Task directions: Only the lines of the data holding the string "splits" need to be returned.

Task inputs:
□ □ □ □ □ □ □
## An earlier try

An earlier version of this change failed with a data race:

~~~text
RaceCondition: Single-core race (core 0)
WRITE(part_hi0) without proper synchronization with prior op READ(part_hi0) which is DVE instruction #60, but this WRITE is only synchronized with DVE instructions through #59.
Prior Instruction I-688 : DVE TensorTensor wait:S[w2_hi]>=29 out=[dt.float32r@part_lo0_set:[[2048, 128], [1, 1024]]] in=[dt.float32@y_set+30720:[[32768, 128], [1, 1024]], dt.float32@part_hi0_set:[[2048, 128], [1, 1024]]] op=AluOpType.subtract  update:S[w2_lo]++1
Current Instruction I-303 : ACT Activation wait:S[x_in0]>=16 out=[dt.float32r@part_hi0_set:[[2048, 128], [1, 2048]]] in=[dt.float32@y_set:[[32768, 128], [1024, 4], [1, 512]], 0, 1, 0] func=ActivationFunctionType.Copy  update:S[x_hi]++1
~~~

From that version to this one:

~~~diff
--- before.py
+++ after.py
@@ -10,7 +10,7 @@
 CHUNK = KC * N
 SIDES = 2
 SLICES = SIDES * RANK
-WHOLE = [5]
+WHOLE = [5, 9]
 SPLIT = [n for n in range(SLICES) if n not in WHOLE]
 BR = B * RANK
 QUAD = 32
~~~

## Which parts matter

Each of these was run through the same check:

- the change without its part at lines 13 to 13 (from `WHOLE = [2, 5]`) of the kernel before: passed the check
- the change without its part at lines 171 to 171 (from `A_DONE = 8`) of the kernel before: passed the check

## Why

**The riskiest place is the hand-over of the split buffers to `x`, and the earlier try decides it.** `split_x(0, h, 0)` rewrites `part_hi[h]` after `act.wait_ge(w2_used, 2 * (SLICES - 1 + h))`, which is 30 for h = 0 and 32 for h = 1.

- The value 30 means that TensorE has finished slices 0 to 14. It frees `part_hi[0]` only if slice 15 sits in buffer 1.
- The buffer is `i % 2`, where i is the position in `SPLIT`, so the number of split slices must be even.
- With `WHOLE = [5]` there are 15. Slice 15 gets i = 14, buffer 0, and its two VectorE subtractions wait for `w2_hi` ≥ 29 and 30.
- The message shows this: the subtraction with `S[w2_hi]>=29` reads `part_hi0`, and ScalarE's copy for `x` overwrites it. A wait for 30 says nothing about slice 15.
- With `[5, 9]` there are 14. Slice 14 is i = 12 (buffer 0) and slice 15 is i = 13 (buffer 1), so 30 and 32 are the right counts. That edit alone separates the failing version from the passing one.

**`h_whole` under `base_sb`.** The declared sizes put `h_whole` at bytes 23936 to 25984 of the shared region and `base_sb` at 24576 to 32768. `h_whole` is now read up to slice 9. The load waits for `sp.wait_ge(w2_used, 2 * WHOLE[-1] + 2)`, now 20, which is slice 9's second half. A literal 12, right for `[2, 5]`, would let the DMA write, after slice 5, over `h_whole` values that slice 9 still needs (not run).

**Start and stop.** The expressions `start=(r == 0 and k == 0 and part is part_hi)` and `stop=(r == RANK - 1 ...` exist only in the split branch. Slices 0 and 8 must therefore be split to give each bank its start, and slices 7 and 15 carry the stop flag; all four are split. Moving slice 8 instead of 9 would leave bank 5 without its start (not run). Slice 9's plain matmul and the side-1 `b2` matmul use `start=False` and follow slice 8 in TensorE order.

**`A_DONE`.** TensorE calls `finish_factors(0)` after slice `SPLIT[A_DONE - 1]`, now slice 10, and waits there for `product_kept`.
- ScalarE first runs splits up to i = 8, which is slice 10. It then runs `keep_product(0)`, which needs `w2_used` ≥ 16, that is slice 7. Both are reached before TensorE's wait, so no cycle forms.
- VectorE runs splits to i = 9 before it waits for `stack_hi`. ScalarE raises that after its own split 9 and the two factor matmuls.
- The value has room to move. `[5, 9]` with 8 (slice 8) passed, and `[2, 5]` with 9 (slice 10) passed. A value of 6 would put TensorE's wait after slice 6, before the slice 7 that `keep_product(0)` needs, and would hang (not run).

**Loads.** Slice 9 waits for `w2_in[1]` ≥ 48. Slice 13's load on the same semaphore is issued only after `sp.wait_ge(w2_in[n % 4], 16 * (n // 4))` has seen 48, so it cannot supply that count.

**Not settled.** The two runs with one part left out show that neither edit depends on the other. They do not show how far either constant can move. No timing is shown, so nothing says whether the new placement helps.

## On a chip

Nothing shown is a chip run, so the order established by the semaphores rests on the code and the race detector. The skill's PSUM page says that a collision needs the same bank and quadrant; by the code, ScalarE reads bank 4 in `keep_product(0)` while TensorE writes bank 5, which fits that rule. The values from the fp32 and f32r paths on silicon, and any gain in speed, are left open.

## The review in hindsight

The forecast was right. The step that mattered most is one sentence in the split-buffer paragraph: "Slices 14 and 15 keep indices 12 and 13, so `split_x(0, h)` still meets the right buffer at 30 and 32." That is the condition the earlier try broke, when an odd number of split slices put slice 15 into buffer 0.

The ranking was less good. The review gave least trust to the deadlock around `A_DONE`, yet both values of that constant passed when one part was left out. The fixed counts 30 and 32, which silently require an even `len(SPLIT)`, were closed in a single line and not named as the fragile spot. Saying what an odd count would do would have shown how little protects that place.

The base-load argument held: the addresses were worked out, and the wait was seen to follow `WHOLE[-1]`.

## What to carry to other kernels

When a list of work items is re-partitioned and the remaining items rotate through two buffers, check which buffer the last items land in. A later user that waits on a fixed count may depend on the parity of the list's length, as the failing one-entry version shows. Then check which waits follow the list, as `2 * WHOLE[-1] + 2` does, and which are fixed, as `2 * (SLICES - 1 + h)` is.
□ □ □ □ □ □ □
Task answer:
- ScalarE first runs splits up to i = 8, which is slice 10. It then runs `keep_product(0)`, which needs `w2_used` ≥ 16, that is slice 7. Both are reached before TensorE's wait, so no cycle forms.
- VectorE runs splits to i = 9 before it waits for `stack_hi`. ScalarE raises that after its own split 9 and the two factor matmuls.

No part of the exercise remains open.